When brands do get it right, 44.5% of consumers report they will spend more online, says the report. This also increases in relation to higher incomes; almost 60% of those who earn over R30 000 a month said they will buy more from a brand if the online experience is a good one.

“We consistently see that customers who have a seamless experience on our platform spend more money with us, so it makes clear commercial sense to continue to identify and remove points of friction,” comments Gumtree’s digital marketing manager Michael Walker.

“This can be as simple as enabling buyers to set up alerts so they are notified as soon as a product they're looking for becomes available and having automated prompts that guide advertisers on how to categorise their products with tools that rate the quality of the images that accompany their ads.”

International giants

Notwithstanding site speed, good navigation and customer support, local brands are also being compared to international giants like Uber and Amazon, whose apps often sit side-by-side local brands, says Rogerwilco.

“Look at anyone’s mobile phone screen and it’s likely you’ll see local and international brands’ apps sitting side by side,” says ovatoyou’s Amanda Reekie. “Consumers dip in and out of these brands all day long, switching from Uber to News24 or Netflix to Takealot in milliseconds.
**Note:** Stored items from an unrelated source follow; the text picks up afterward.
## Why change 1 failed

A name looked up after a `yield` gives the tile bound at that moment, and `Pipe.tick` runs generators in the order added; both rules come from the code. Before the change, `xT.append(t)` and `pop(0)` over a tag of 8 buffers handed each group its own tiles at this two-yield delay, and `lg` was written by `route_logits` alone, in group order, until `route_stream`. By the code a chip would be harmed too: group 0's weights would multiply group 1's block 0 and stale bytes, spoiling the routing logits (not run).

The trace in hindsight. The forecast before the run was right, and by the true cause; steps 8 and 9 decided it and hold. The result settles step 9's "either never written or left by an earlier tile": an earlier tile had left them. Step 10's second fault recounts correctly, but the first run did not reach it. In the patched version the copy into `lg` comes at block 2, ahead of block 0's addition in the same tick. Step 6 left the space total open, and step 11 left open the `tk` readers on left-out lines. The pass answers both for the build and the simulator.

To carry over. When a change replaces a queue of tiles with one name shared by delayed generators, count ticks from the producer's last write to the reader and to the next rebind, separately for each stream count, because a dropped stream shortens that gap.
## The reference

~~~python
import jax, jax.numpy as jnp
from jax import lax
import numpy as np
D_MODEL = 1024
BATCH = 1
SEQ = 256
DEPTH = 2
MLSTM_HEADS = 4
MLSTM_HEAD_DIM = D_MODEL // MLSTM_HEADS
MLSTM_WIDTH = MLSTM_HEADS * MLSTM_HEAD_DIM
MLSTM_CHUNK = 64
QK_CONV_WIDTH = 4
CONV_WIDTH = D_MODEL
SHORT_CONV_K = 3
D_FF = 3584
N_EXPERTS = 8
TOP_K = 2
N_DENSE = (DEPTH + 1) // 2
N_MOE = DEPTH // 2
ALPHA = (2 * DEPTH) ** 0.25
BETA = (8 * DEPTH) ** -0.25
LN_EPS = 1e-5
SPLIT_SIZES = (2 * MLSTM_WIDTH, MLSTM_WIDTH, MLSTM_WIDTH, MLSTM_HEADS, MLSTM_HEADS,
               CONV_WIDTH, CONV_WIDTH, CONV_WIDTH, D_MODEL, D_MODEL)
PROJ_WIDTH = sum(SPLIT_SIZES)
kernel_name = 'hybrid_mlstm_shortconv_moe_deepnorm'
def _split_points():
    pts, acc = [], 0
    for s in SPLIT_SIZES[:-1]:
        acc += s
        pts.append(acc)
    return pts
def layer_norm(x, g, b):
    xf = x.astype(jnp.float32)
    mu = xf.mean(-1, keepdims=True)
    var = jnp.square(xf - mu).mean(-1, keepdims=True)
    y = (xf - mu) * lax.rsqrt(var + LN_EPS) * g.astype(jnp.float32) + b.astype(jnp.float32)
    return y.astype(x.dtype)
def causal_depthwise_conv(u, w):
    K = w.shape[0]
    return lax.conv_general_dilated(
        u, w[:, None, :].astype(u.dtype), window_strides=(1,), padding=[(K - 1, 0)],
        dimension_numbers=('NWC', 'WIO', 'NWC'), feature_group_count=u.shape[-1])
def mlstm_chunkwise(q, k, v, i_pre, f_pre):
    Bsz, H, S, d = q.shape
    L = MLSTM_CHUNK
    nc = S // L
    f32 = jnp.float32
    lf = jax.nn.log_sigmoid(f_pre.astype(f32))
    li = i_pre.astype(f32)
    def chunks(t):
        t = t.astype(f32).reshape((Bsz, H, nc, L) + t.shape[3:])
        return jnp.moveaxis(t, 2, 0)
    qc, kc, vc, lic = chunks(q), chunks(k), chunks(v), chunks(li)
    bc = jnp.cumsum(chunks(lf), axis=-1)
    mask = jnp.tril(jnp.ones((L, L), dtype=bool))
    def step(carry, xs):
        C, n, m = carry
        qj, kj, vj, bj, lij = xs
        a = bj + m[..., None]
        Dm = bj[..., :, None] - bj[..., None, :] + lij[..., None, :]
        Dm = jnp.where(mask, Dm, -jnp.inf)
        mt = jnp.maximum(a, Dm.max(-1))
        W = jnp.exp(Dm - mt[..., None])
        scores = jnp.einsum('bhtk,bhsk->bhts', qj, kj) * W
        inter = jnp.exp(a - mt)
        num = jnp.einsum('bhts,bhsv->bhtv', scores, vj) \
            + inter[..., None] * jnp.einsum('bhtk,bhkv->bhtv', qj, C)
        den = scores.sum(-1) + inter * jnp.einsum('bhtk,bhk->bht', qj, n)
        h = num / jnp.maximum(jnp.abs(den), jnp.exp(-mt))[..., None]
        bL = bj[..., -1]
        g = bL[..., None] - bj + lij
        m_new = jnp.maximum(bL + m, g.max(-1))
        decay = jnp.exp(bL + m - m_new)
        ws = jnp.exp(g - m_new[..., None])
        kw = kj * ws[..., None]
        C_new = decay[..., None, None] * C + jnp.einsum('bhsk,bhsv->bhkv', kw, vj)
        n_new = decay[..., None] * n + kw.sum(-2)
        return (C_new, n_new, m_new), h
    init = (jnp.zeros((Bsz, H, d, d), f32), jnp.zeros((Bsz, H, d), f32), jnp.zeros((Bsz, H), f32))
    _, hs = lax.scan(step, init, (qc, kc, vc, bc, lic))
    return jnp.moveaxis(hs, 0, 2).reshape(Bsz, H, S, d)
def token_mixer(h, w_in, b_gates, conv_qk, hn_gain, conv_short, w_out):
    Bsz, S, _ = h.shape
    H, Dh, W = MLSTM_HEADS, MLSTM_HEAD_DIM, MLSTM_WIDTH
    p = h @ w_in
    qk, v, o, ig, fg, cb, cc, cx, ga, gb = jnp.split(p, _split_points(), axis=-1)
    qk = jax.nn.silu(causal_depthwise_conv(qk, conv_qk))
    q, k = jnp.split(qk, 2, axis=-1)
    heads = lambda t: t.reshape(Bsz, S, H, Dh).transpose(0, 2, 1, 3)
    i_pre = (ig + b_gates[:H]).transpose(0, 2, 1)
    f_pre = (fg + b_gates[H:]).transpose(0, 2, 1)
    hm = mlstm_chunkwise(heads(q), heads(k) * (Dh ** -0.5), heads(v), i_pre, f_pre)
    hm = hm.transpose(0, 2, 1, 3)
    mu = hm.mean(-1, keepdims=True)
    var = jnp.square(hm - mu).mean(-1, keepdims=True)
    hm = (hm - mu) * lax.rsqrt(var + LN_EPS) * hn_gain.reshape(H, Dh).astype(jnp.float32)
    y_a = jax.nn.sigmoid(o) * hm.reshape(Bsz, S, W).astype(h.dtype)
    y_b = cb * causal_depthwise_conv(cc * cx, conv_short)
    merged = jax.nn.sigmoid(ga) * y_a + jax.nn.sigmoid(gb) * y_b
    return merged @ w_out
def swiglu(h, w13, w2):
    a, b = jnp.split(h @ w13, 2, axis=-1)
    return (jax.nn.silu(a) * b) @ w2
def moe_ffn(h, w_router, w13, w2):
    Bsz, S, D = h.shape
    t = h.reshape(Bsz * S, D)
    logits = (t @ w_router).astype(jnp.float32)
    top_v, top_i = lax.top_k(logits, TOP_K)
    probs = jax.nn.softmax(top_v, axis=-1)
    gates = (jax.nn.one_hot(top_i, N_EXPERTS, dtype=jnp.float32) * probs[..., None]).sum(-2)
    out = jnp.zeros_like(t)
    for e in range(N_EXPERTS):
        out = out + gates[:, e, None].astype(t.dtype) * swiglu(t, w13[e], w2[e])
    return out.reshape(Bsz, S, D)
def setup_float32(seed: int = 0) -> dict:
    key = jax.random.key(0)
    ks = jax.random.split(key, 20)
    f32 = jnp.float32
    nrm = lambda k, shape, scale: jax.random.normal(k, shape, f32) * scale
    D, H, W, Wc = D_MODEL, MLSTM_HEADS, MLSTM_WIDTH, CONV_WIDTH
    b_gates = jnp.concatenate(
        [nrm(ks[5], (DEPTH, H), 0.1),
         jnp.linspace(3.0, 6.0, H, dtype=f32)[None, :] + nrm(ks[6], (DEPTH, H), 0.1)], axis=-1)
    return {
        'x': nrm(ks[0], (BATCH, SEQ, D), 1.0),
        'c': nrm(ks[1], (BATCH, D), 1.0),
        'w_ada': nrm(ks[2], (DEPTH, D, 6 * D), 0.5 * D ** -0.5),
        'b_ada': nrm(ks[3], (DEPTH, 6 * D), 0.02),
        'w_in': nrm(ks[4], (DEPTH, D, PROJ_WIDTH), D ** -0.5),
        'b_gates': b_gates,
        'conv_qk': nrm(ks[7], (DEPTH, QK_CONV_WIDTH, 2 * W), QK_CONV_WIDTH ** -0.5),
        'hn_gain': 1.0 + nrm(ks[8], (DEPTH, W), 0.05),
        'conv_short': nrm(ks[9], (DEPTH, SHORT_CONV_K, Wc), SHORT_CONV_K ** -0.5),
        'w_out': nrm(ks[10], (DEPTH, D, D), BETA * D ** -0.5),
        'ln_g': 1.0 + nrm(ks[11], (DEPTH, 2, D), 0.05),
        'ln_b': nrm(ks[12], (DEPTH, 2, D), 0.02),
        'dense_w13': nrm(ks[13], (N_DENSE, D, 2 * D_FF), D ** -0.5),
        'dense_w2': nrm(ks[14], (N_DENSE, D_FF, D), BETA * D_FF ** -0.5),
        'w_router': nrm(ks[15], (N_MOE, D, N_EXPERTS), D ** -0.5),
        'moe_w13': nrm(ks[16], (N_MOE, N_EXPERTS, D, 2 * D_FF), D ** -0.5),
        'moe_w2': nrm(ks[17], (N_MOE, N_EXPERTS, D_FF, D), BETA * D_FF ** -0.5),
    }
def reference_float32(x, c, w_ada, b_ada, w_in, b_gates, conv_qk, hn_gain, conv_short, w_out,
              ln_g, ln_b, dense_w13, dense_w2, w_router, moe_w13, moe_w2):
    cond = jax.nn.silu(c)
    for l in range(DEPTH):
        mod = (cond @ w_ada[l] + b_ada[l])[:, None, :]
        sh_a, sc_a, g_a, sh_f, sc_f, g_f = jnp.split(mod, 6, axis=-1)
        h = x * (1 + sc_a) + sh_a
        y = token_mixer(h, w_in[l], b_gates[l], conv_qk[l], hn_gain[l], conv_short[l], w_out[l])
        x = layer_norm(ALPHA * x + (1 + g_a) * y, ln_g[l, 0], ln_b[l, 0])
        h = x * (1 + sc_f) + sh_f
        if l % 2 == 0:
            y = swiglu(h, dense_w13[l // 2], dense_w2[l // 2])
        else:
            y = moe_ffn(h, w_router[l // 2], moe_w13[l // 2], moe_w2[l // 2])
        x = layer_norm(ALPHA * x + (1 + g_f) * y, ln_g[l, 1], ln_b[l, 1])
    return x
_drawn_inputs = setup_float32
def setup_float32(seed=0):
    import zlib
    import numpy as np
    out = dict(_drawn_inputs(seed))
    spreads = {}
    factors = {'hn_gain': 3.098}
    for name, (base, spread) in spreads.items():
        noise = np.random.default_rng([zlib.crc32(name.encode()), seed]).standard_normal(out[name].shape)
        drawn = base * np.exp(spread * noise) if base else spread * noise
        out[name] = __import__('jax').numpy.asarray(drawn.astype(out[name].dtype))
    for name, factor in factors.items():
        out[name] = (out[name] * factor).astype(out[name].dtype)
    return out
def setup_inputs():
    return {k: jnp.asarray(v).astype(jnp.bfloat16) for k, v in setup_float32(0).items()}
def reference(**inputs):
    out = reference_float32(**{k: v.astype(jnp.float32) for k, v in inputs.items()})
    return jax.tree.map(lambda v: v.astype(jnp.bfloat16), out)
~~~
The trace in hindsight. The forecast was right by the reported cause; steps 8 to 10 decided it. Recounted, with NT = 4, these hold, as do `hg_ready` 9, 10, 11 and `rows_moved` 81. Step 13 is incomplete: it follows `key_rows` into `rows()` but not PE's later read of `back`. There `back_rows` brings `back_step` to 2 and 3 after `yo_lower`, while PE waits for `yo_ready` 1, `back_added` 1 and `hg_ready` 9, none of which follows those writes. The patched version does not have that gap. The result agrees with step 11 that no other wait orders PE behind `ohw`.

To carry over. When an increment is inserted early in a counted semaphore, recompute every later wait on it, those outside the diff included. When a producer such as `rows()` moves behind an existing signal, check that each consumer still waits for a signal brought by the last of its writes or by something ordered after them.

And they expect a seamless experience across all of their apps; there is no differentiation in their minds between South African and global brands – they all need to work as well as each other.”

To overcome this, Rogerwilco says brands must invest more in their apps’ usability to make sure the experience is intuitive and make them not only as good as their nearest competitor but as good as Uber.

While banking online or via an app is the most common reason consumers are online in the first place, with 85% of the sample reporting they use the platform for this reason, not everything can be fulfilled online; consumers still want a degree of physical contact, especially with financial services, the firm says.

It points out that while there are no quick fixes, brands that have online platforms can and should address common consumer challenges.

“Given the rate at which South Africans are coming online and using the digital platform to engage with and buy from brands, businesses should be investing far more than the average 10% to 24% of their marketing budget on their sites, to prevent them throwing billions of rands down the drain thanks to high incidences of shopping cart abandonment,” says Stewart.

“Site speed, good user experience, offering customer support and making sure products are available online are all relatively easy things that brands can do to improve their customers’ experience and which when implemented will significantly increase consumer loyalty, return visits and ultimately sales,” he concludes.